By Bill Davis, President and CEO, Ze-gen
Each year Americans generate more than 400 million tons of municipal solid waste (MSW) and construction and demolition (C&D) waste. Of that, we recycle only a quarter, leaving 300 million tons of waste to dispose of as we wish. In the United States, this means that either we deliver our garbage to a landfill or incinerate it to reduce the volume and cull some energy in the process. These traditional methods have not been particularly adept at avoiding harm to the environment; landfills are the largest anthropogenic emitters of methane, which is a potent greenhouse gas, and incineration facilities produce mercury and dioxin emissions as well as toxic ash during the combustion process, which must eventually be landfilled.
Just as importantly, these two traditional disposal methods fail in their ability to tap the enormous energy potential locked in the waste streams. One pound of MSW has a heating value of roughly 4,000 Btus. The energy value of a pound of C&D waste is even higher: almost 7,000 Btus due to its high organic content. If there was a technology capable of culling all the energy available in C&D waste, for example, and converting it into useable power, one ton of C&D would generate more than 2 MWhrs of electricity. This is enough electricity to power 450 homes.
Since there currently exists no such technology, we dispose of what amounts to 600 million MWhrs of trash each year, and recover roughly 30 million MWhrs through incineration and landfill gas capture systems.
Luckily for us, a new form of waste disposal is on the horizon with the potential to solve many pressing issues surrounding municipal waste disposal. It is called waste gasification and it is gaining momentum in the United States.
The process of waste gasification involves converting the organic material within the waste into synthetic natural gas (syngas), which is a mixture of carbon monoxide and hydrogen gas. The syngas is used to produce electricity in the same way that natural gas is combusted for energy production-in combined-cycle mode-and the energy is delivered back to the grid. Municipalities that generate large amounts of waste also need large amounts of energy; both the waste and the resulting electricity, therefore, do not need to travel far to serve a large municipality’s needs. There are no byproducts formed in the gasification process that cannot be recycled and gasification technology operates at such high temperatures that harmful air emissions are not formed in the process.
Gasification’s potential upside is that the process solves two pressing problems at once: the problem of environmentally sensitive waste disposal and the challenge of clean energy generation. Waste gasification technologies hold the potential to accrue large amounts of both renewable energy credits in states that offer them (since waste is seen as a form of renewable fuel) and also carbon offset credits due to the large amount of landfill methane that is kept from forming by gasifying waste. As traditional energy companies are being forced to comply with increasingly stringent emissions limitations, they will take a greater interest in green power technologies such as gasification.
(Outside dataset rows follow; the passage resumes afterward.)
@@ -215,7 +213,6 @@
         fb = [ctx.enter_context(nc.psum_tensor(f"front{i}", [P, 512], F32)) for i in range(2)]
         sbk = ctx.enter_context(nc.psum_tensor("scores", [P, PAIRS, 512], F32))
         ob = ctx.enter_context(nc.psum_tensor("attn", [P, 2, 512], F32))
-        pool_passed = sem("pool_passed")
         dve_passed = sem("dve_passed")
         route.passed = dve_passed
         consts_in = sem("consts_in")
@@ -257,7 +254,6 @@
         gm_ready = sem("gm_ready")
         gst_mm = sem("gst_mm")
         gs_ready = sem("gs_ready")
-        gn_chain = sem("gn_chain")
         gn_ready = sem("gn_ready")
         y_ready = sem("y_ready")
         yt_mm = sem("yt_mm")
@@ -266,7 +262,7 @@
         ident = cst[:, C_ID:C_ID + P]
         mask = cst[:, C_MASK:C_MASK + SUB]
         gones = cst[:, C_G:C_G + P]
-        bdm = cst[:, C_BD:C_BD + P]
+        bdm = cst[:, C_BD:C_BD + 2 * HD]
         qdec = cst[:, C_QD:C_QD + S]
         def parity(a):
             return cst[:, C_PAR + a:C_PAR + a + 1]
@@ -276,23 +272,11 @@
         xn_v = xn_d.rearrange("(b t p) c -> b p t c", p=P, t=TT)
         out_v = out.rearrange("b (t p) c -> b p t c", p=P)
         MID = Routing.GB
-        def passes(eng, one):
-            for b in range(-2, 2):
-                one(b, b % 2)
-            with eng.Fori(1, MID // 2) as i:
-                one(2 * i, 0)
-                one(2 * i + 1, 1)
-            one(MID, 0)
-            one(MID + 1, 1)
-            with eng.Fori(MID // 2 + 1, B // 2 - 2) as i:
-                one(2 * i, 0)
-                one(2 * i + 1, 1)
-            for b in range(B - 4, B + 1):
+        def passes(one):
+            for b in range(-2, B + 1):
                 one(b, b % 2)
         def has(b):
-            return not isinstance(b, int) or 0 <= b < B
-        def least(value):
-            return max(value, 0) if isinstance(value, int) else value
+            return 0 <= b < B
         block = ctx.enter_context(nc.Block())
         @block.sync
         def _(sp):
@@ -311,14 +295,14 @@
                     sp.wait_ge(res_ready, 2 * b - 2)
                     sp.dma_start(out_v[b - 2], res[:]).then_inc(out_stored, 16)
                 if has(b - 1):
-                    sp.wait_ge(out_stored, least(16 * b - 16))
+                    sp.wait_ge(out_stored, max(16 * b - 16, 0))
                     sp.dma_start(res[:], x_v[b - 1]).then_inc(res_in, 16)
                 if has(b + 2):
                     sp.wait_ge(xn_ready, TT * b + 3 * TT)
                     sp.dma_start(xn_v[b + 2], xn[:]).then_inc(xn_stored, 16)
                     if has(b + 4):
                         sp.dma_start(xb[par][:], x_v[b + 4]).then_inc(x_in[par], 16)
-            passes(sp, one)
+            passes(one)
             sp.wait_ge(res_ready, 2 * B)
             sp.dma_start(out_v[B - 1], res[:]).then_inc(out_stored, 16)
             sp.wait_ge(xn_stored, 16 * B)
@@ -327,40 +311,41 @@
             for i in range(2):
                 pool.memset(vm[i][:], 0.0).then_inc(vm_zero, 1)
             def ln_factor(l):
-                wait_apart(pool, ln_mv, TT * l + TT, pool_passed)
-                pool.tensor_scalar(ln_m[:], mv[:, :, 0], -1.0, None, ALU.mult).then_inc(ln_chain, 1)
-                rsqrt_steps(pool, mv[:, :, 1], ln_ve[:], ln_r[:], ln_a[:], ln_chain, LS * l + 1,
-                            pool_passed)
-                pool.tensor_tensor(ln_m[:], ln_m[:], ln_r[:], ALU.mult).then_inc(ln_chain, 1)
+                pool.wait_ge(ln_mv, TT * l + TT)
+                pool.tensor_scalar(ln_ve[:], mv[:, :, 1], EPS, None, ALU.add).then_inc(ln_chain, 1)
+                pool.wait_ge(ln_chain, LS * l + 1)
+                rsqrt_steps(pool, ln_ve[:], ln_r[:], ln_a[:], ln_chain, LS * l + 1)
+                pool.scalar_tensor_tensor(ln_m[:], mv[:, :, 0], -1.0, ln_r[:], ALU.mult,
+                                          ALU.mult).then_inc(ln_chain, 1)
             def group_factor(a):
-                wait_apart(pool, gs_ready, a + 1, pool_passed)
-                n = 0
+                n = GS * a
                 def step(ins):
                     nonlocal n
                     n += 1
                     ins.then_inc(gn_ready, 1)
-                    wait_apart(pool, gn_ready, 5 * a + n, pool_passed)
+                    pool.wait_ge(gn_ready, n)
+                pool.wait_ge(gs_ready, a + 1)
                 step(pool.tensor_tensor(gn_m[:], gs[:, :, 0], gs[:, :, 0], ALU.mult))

The question one inevitably asks, then, is why hasn’t gasification taken off as the dominant waste disposal method? Gasification, after all, is not a new idea. Around 100 facilities exist worldwide-most are found in Asia-that gasify various waste streams.
The reason is that existing gasification technologies are inefficient at producing power. The facilities in operation today are disposal methods for difficult-to-handle waste streams such as hazardous and medical wastes. Their objective is not to provide electricity; indeed, many of the facilities do not generate enough power to run their own operations, let alone sell power to the grid. The critical goal of mundane waste gasification is to generate high quantities of syngas capable of generating electricity in combined-cycle power mode. The technologies must approach 50 percent efficiency to produce syngas of high enough energy content to fuel a combined-cycle process, which is no small task. But power generation is the key economic driver of these systems. Without favorable economics, landfilling and incineration win out as cost-effective waste disposal alternatives.
Improved Outlook
In the last five years, much has changed to improve the potential for new technologies to participate in efficient waste gasification. Power generation equipment is becoming more fuel-flexible, gas scrubbing equipment is improving and material handling of mundane feedstocks such as C&D is now well practiced. Add on top of this regulatory tailwinds and financial incentives and it is easy to see why practical solutions may be just around the corner.
My firm, a company called Ze-gen Inc., is currently constructing an advanced waste gasification proof of concept facility in New Bedford, Mass. We predict that a full-scale facility, which is designed to accept 450 tons of mundane waste per day and generate a net output of 30 MW of renewable power, will have an average capital cost of $1,600/kW, which will allow Ze-gen to provide renewable electricity to the grid at a cost competitive with traditional fossil fuel facilities. The synthetic gas produced will have an energy value close to 350 Btus per pound and is expected to be clean enough to fuel a combined-cycle system with minimal gas clean-up at the back end of the system. The plant is expected to be operational in May 2007.